Hi,

Gene Heskett wrote:
> I once wrote the "debian-10.0.0-arm64-netinst.iso" to an u-sd card,
> which booted and did a net-install on an rpi-3b [...]
> /dev/sde1 /media/sde1 iso9660 ro,relatime 0 0
> /dev/sde2 /media/sde2 vfat
> rw,relatime,fmask=0022,dmask=0022,codepage=437,iocharset=ascii,shortna
> me=mixed,utf8,errors=remount-ro 0 0
>
> first partition is iso9660 ? Don't recall seeing that before.

That's the normal partition table content of a bootable Debian ISO
for i386, amd_64, armhf, arm64. (i386 and amd64 ISOs suffer from partition
nesting, but that does not keep PC-BIOS or EFI from booting them.)

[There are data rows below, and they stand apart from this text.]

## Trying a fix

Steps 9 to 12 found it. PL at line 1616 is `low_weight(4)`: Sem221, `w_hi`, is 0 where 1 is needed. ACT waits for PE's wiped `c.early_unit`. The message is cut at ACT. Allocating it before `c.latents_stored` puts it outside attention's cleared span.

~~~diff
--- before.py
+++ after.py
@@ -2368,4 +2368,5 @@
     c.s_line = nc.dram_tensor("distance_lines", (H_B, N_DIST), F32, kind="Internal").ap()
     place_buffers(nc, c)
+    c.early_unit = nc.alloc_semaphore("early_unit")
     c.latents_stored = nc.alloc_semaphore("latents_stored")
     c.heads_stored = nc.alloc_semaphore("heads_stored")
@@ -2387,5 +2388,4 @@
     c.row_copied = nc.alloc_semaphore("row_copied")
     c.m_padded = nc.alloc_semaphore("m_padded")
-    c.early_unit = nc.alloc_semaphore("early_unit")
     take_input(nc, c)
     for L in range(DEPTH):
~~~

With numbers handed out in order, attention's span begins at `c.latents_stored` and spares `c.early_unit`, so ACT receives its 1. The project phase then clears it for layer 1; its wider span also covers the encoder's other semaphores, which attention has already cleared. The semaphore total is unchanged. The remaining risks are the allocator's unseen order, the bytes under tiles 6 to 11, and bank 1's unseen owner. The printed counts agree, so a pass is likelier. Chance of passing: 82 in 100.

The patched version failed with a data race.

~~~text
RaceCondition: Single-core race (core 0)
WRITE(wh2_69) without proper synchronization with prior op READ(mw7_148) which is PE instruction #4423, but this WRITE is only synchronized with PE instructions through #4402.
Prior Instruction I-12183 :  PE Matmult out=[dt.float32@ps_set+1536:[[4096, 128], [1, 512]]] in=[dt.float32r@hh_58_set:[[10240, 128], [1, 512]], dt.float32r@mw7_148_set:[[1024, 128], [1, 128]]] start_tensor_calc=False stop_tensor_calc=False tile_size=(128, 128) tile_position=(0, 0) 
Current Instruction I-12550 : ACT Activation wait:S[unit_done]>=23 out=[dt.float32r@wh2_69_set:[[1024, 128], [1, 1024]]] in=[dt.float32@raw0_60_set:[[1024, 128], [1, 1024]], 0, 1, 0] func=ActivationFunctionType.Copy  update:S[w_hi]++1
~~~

The statement "iso9660" stems from inspection of the partition content,
not from the partition table where type is 0x83 = "Linux" in the armhf
and arm64 ISOs.

The second partition is of type 0xEF and contains a FAT filesystem with
EFI boot equipment.
As stated already in another thread: The combination of Raspberry and
EFI is exotic.
I get the impression that uboot is a usual firmware and bootloader, but that
there are also mechanisms which rather remind me of the ROM of my VIC-20.
See e.g.
  
https://www.beyondlogic.org/compiling-u-boot-with-device-tree-support-for-the-raspberry-pi/

So, unless your rpi-3b has an EFI-compatible first booting step in its
firmware, i assume that debian-10.0.0-arm64-netinst.iso never booted on it.